=== Begin Enclosure ===

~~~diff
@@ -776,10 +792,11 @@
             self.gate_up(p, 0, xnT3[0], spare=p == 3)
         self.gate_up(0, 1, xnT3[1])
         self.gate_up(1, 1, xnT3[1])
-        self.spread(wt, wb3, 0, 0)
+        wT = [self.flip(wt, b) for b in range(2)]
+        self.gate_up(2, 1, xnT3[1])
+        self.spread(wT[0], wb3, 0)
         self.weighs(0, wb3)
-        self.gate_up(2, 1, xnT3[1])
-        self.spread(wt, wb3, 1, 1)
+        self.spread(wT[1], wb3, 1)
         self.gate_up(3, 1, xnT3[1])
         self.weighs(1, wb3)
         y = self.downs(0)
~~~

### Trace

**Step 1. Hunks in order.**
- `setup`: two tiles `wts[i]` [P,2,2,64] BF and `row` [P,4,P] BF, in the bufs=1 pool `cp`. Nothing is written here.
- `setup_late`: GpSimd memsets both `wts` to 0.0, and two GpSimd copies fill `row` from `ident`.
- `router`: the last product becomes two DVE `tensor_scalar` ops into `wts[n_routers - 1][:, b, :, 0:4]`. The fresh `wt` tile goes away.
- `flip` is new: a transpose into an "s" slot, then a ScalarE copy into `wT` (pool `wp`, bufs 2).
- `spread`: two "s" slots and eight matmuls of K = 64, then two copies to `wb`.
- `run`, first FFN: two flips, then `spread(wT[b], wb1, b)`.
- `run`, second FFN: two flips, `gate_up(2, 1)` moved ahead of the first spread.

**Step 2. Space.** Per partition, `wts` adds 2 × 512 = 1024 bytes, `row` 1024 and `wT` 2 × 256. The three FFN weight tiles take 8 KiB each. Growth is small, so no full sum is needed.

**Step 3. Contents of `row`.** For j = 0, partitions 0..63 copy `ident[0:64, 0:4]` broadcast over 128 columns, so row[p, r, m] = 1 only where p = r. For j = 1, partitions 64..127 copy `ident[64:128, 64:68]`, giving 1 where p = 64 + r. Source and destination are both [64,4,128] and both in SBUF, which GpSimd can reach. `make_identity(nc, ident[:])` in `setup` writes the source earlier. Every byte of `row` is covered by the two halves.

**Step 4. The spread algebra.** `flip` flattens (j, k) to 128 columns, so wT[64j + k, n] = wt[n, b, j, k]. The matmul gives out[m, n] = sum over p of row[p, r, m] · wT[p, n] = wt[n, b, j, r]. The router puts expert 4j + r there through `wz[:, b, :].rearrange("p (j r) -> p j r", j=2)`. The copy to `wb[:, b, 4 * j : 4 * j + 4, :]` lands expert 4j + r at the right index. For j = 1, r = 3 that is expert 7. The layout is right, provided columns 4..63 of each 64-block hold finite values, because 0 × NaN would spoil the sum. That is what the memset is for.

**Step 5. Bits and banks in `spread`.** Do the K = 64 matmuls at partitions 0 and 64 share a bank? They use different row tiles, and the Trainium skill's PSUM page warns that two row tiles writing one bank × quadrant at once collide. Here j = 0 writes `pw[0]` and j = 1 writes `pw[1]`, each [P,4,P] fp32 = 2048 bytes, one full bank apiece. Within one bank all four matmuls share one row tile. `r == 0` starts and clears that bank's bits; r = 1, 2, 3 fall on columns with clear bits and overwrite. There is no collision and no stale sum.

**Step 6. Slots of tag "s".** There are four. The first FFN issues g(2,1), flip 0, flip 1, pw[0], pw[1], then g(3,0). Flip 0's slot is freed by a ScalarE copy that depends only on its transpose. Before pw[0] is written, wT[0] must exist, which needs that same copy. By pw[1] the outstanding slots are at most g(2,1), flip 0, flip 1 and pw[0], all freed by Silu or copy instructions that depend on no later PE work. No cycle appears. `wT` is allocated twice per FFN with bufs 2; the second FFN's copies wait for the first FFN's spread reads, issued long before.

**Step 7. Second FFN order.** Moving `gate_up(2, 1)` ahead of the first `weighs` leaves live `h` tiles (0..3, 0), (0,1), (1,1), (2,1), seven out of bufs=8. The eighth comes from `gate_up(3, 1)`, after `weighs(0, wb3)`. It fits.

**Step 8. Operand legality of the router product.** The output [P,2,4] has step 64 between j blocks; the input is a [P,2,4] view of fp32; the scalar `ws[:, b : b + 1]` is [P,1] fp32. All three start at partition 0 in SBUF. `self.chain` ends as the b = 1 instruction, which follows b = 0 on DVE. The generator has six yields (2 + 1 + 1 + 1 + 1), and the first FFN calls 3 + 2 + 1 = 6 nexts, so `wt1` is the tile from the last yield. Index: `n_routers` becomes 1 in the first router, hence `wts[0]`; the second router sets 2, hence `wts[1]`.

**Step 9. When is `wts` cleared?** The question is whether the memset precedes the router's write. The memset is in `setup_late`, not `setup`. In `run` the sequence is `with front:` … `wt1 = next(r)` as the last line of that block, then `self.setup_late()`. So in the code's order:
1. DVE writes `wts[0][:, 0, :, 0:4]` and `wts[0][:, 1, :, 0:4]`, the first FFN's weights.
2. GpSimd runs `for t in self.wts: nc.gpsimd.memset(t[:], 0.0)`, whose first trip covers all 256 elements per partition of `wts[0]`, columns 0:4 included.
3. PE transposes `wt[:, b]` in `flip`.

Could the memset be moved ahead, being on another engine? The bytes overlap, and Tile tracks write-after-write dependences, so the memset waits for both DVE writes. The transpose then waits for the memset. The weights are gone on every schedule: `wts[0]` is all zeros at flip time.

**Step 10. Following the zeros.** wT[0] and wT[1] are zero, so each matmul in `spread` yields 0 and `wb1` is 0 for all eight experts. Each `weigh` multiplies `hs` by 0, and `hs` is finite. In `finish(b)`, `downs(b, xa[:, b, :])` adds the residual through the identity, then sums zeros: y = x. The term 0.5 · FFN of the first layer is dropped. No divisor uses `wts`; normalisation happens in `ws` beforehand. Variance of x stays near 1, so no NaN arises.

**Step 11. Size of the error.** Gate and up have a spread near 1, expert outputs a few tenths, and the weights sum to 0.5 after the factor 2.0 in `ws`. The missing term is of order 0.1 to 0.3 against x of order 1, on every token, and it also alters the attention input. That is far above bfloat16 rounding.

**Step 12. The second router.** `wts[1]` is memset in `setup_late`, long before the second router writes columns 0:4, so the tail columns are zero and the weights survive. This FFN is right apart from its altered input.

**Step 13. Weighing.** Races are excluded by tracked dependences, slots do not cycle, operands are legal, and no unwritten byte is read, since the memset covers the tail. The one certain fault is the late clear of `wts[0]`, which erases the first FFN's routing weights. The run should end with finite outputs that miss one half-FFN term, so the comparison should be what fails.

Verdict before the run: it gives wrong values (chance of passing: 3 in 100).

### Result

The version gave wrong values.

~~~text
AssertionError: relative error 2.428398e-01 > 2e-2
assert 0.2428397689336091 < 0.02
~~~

=== End Enclosure ===

What you give back should be only the lines of the records above, starting at the line with "tile goes away." and ending at the line with "memset is for.", restated word for word.

- `router`: the last product becomes two DVE `tensor_scalar` ops into `wts[n_routers - 1][:, b, :, 0:4]`. The fresh `wt` tile goes away.
- `flip` is new: a transpose into an "s" slot, then a ScalarE copy into `wT` (pool `wp`, bufs 2).
- `spread`: two "s" slots and eight matmuls of K = 64, then two copies to `wb`.
- `run`, first FFN: two flips, then `spread(wT[b], wb1, b)`.
- `run`, second FFN: two flips, `gate_up(2, 1)` moved ahead of the first spread.

**Step 2. Space.** Per partition, `wts` adds 2 × 512 = 1024 bytes, `row` 1024 and `wT` 2 × 256. The three FFN weight tiles take 8 KiB each. Growth is small, so no full sum is needed.

**Step 3. Contents of `row`.** For j = 0, partitions 0..63 copy `ident[0:64, 0:4]` broadcast over 128 columns, so row[p, r, m] = 1 only where p = r. For j = 1, partitions 64..127 copy `ident[64:128, 64:68]`, giving 1 where p = 64 + r. Source and destination are both [64,4,128] and both in SBUF, which GpSimd can reach. `make_identity(nc, ident[:])` in `setup` writes the source earlier. Every byte of `row` is covered by the two halves.

**Step 4. The spread algebra.** `flip` flattens (j, k) to 128 columns, so wT[64j + k, n] = wt[n, b, j, k]. The matmul gives out[m, n] = sum over p of row[p, r, m] · wT[p, n] = wt[n, b, j, r]. The router puts expert 4j + r there through `wz[:, b, :].rearrange("p (j r) -> p j r", j=2)`. The copy to `wb[:, b, 4 * j : 4 * j + 4, :]` lands expert 4j + r at the right index. For j = 1, r = 3 that is expert 7. The layout is right, provided columns 4..63 of each 64-block hold finite values, because 0 × NaN would spoil the sum. That is what the memset is for.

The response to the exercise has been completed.